All files used by the program or function, normally presented as a list, and what it uses them for. File names should be enclosed in F<>. It's particularly important to document files that will be potentially modified.
Things to take special care with, sometimes called WARNINGS.
Things that are broken or just don't work quite right.
Bugs you don't plan to fix. :-)
Who wrote it (use AUTHORS for multiple people). Including your current e-mail address (or some e-mail address to which bug reports should be sent) so that users have a way of contacting you is a good idea. Remember that program documentation tends to roam the wild for far longer than you expect and pick an e-mail address that's likely to last if possible.
Programs derived from other sources sometimes have this, or you might keep a modification log here. If the log gets overly long or detailed, consider maintaining it in a separate file, though.
- COPYRIGHT AND LICENSE
- Copyright YEAR(s) by YOUR NAME(s)
(No, (C) is not needed. No, "all rights reserved" is not needed.)
For licensing the easiest way is to use the same licensing as Perl itself:
- This library is free software; you may redistribute it and/or modify
- it under the same terms as Perl itself.
This makes it easy for people to use your module with Perl. Note that this licensing is neither an endorsement or a requirement, you are of course free to choose any licensing.
- SEE ALSO
Other man pages to check out, like man(1), man(7), makewhatis(8), or catman(8). Normally a simple list of man pages separated by commas, or a paragraph giving the name of a reference work.
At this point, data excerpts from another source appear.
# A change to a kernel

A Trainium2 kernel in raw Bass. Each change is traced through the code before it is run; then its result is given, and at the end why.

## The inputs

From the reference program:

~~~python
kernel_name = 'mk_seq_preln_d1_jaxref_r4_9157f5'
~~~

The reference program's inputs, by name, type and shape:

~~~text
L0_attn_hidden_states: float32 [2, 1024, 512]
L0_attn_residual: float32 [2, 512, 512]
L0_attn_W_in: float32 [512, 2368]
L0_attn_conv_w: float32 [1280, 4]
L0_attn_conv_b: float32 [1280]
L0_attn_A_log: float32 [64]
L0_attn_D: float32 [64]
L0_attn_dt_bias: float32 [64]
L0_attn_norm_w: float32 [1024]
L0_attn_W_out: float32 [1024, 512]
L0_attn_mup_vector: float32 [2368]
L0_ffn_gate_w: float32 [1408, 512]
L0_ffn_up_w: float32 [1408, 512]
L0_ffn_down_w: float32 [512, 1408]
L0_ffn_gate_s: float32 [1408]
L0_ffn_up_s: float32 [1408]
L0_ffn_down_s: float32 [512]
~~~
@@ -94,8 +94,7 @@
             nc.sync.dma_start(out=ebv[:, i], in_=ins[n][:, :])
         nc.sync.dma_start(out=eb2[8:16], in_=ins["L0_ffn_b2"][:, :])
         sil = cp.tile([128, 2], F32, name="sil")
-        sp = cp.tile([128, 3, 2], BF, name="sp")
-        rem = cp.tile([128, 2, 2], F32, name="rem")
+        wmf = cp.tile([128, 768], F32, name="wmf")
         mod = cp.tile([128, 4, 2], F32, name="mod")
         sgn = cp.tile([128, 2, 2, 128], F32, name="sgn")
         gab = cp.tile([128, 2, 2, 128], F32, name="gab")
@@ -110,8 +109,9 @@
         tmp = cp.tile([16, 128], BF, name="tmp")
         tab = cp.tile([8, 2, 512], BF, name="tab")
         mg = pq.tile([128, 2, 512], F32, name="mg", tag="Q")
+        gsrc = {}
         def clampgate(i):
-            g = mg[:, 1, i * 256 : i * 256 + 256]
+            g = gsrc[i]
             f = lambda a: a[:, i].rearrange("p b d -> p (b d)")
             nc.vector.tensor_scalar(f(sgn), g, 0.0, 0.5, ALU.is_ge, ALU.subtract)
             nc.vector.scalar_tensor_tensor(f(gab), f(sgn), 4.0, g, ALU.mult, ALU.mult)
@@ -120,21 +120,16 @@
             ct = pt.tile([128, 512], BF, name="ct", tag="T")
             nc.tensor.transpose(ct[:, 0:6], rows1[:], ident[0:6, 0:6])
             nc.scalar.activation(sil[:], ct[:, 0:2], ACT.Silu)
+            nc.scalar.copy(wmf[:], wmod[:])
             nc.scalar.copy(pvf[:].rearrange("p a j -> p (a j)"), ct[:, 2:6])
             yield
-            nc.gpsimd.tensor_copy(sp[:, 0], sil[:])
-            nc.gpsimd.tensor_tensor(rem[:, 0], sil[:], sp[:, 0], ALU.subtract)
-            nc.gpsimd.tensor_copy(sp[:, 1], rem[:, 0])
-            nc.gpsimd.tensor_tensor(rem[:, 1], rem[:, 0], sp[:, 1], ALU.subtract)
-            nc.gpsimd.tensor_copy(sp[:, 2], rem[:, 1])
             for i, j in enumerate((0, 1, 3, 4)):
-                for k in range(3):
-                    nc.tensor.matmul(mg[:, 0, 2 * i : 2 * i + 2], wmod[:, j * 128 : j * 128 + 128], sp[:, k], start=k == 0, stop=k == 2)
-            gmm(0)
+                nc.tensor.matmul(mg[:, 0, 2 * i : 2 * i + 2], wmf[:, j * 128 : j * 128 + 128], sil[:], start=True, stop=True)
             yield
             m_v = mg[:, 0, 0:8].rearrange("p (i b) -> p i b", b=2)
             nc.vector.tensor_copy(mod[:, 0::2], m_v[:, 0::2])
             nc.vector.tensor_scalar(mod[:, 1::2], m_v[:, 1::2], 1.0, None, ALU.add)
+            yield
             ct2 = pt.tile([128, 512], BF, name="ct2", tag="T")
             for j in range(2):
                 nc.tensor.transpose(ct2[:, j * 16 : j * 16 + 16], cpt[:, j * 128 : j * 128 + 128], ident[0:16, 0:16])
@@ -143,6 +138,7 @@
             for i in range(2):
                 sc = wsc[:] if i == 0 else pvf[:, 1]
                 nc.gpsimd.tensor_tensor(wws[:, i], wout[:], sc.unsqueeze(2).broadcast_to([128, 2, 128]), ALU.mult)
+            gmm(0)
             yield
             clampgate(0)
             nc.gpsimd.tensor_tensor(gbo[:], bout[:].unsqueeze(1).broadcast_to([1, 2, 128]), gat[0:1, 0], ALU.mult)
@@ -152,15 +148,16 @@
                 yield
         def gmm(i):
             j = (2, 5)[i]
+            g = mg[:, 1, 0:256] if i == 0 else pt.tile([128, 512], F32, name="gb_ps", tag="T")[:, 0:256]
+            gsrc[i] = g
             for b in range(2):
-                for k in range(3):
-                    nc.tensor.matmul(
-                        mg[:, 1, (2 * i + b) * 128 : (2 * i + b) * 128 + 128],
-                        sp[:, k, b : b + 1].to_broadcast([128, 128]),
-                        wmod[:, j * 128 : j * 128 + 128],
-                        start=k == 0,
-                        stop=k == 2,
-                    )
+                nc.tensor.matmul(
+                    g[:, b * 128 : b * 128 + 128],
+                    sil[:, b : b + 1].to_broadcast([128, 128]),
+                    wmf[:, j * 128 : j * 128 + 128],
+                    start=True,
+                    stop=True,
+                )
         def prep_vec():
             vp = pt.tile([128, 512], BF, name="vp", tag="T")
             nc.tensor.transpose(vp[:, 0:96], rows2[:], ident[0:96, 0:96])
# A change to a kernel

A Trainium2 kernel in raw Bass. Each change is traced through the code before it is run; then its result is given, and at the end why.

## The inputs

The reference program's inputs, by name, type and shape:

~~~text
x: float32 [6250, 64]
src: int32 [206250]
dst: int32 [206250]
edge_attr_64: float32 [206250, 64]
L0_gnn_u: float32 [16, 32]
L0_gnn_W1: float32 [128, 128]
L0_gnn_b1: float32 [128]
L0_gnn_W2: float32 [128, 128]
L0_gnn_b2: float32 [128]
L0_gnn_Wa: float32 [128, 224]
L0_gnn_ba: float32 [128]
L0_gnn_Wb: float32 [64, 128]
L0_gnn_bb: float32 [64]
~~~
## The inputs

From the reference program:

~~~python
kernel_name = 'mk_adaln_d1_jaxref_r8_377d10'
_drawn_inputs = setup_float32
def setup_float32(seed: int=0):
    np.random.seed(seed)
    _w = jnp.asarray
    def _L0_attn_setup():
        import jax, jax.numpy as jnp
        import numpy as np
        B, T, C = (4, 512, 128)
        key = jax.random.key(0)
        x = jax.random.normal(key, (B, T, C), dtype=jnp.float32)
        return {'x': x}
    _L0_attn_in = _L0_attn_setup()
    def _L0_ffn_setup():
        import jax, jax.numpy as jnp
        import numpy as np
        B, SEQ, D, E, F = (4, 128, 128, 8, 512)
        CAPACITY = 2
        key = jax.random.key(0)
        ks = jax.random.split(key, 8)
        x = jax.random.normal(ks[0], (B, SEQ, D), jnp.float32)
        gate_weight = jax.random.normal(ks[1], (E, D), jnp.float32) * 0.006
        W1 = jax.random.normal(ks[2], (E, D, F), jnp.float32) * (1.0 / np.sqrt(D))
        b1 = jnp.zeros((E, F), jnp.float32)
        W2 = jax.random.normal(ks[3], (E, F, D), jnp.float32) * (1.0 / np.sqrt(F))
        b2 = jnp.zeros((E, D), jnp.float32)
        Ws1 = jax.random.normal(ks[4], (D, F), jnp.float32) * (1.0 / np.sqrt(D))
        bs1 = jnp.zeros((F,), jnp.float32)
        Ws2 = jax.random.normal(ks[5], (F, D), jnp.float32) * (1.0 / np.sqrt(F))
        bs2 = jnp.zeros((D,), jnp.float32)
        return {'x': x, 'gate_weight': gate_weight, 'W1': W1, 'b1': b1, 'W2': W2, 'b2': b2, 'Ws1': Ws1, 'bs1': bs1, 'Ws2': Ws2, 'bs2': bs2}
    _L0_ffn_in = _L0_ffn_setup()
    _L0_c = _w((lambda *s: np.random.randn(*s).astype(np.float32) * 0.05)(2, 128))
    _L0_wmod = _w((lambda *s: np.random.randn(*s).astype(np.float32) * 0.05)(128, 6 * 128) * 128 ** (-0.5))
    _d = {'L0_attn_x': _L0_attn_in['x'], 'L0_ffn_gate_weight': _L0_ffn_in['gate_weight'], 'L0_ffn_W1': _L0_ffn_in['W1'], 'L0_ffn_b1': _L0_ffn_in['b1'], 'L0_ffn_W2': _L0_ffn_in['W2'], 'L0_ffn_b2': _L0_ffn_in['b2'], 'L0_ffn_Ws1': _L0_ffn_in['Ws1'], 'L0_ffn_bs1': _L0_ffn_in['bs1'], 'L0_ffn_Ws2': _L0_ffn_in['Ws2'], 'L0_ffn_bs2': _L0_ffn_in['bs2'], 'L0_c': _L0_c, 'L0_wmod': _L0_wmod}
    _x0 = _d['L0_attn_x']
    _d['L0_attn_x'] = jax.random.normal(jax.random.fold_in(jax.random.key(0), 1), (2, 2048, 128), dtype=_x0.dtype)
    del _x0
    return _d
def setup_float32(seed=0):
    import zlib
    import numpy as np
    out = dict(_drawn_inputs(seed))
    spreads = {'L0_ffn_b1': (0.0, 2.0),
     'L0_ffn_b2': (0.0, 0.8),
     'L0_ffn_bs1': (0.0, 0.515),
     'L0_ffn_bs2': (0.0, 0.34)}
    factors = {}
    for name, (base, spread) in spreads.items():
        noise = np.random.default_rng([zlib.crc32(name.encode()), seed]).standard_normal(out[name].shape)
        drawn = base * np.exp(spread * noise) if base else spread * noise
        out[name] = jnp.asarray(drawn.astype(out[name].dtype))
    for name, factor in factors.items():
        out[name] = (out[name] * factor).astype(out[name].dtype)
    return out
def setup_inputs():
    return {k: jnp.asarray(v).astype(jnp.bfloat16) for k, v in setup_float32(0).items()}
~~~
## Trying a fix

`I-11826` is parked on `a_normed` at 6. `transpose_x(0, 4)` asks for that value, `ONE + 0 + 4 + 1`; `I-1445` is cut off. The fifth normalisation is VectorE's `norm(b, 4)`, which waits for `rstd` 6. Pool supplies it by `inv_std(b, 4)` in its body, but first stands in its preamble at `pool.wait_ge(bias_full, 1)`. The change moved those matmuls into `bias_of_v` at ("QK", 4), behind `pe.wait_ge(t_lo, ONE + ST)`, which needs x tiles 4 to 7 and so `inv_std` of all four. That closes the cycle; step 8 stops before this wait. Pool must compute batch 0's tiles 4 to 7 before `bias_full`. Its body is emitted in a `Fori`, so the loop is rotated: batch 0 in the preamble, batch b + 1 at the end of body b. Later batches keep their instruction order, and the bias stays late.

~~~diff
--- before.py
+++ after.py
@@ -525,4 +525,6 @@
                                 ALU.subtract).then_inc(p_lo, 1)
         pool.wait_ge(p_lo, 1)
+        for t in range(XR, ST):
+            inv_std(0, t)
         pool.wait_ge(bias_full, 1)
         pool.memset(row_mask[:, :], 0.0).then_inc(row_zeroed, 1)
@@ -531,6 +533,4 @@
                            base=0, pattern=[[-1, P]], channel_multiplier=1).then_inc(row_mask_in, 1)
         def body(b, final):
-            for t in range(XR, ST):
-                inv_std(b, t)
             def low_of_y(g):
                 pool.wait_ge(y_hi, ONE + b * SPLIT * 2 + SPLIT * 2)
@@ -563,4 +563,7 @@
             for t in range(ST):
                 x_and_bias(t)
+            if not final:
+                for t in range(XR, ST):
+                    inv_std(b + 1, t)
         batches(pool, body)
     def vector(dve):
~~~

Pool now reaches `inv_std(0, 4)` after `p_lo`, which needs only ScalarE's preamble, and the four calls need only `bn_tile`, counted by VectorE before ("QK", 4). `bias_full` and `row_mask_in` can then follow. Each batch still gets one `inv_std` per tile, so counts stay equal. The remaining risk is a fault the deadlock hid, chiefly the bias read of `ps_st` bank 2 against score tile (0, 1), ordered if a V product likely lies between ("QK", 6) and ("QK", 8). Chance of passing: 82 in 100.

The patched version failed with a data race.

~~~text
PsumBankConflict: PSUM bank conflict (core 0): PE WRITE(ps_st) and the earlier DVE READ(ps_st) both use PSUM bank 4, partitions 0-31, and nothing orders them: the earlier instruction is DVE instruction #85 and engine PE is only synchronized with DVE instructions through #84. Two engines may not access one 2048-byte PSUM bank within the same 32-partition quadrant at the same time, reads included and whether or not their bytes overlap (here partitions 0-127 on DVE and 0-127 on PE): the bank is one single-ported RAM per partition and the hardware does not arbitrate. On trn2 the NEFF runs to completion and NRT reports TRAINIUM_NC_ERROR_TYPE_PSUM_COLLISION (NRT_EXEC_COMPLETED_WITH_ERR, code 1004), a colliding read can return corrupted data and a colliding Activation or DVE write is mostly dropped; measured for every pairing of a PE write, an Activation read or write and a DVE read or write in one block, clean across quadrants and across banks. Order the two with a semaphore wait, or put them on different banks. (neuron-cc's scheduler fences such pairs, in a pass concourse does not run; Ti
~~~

Man page references, if they use the standard
name(section)form, don't have to be enclosed in L<> (although it's recommended), but other things in this section probably should be when appropriate.
If the package has a mailing list, include a URL or subscription instructions here.
If the package has a web site, include a URL here.
In addition, some systems use CONFORMING TO to note conformance to relevant standards and MT-LEVEL to note safeness for use in threaded programs or signal handlers. These headings are primarily useful when documenting parts of a C library. Documentation of object-oriented libraries or modules may use CONSTRUCTORS and METHODS sections for detailed documentation of the parts of the library and save the DESCRIPTION section for an overview; other large modules may use FUNCTIONS for similar reasons. Some people use OVERVIEW to summarize the description if it's quite long.
Section ordering varies, although NAME should always be the first section (you'll break some man page systems otherwise), and NAME, SYNOPSIS, DESCRIPTION, and OPTIONS generally always occur first and in that order if present. In general, SEE ALSO, AUTHOR, and similar material should be left for last. Some systems also move WARNINGS and NOTES to last. The order given above should be reasonable for most purposes.
Finally, as a general note, try not to use an excessive amount of markup. As documented here and in Pod::Man, you can safely leave Perl variables, function names, man page references, and the like unadorned by markup and the POD translators will figure it out for you. This makes it much easier to later edit the documentation. Note that many existing translators (including this one currently) will do the wrong thing with e-mail addresses when wrapped in L<>, so don't do that.
For additional information that may be more accurate for your specific system, see either man(5) or man(7) depending on your system manual section numbering conventions.
The man page documenting the an macro set may be man(5) instead of man(7) on your system.
The current version of this script is always available from its web site at http://www.eyrie.org/~eagle/software/podlators/. It is also part of the Perl core distribution as of 5.6.0.
Russ Allbery <email@example.com>, based very heavily on the original pod2man by Larry Wall and Tom Christiansen. Large portions of this documentation, particularly the sections on the anatomy of a proper man page, are taken from the pod2man documentation by Tom.
COPYRIGHT AND LICENSE
Copyright 1999, 2000, 2001, 2004, 2006 by Russ Allbery <firstname.lastname@example.org>.
This program is free software; you may redistribute it and/or modify it under the same terms as Perl itself.